INPUT START
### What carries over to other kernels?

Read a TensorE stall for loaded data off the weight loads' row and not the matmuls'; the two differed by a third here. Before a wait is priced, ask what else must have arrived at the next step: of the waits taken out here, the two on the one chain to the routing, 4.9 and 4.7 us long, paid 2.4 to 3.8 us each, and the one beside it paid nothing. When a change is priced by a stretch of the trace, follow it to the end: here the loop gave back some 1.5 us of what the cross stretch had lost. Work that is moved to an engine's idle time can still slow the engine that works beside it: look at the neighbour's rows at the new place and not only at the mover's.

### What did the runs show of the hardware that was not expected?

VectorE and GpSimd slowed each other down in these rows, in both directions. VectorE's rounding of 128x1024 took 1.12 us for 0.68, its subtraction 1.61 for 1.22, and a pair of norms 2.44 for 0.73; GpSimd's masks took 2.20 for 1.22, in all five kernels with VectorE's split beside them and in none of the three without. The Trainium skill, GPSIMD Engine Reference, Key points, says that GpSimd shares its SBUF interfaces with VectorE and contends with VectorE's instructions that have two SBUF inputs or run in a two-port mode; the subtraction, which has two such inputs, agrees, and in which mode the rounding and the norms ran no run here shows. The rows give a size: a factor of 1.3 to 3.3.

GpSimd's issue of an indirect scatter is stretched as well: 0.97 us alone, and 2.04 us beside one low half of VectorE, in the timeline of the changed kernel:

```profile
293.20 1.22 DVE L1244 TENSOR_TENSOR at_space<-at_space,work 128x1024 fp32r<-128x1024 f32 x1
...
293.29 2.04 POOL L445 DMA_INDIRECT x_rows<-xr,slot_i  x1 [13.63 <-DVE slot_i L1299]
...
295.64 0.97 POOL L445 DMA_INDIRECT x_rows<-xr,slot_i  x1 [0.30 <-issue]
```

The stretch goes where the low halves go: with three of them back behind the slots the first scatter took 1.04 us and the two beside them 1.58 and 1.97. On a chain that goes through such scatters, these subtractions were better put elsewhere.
INPUT END
## WHAT TO WORK ON:
Retype every line of the material exactly as given.

## RESULT FOR THIS EXERCISE:
### What carries over to other kernels?

Read a TensorE stall for loaded data off the weight loads' row and not the matmuls'; the two differed by a third here. Before a wait is priced, ask what else must have arrived at the next step: of the waits taken out here, the two on the one chain to the routing, 4.9 and 4.7 us long, paid 2.4 to 3.8 us each, and the one beside it paid nothing. When a change is priced by a stretch of the trace, follow it to the end: here the loop gave back some 1.5 us of what the cross stretch had lost. Work that is moved to an engine's idle time can still slow the engine that works beside it: look at the neighbour's rows at the new place and not only at the mover's.

### What did the runs show of the hardware that was not expected?

VectorE and GpSimd slowed each other down in these rows, in both directions. VectorE's rounding of 128x1024 took 1.12 us for 0.68, its subtraction 1.61 for 1.22, and a pair of norms 2.44 for 0.73; GpSimd's masks took 2.20 for 1.22, in all five kernels with VectorE's split beside them and in none of the three without. The Trainium skill, GPSIMD Engine Reference, Key points, says that GpSimd shares its SBUF interfaces with VectorE and contends with VectorE's instructions that have two SBUF inputs or run in a two-port mode; the subtraction, which has two such inputs, agrees, and in which mode the rounding and the norms ran no run here shows. The rows give a size: a factor of 1.3 to 3.3.

GpSimd's issue of an indirect scatter is stretched as well: 0.97 us alone, and 2.04 us beside one low half of VectorE, in the timeline of the changed kernel:

```profile
293.20 1.22 DVE L1244 TENSOR_TENSOR at_space<-at_space,work 128x1024 fp32r<-128x1024 f32 x1
...
293.29 2.04 POOL L445 DMA_INDIRECT x_rows<-xr,slot_i  x1 [13.63 <-DVE slot_i L1299]
...
295.64 0.97 POOL L445 DMA_INDIRECT x_rows<-xr,slot_i  x1 [0.30 <-issue]
```

The stretch goes where the low halves go: with three of them back behind the slots the first scatter took 1.04 us and the two beside them 1.58 and 1.97. On a chain that goes through such scatters, these subtractions were better put elsewhere.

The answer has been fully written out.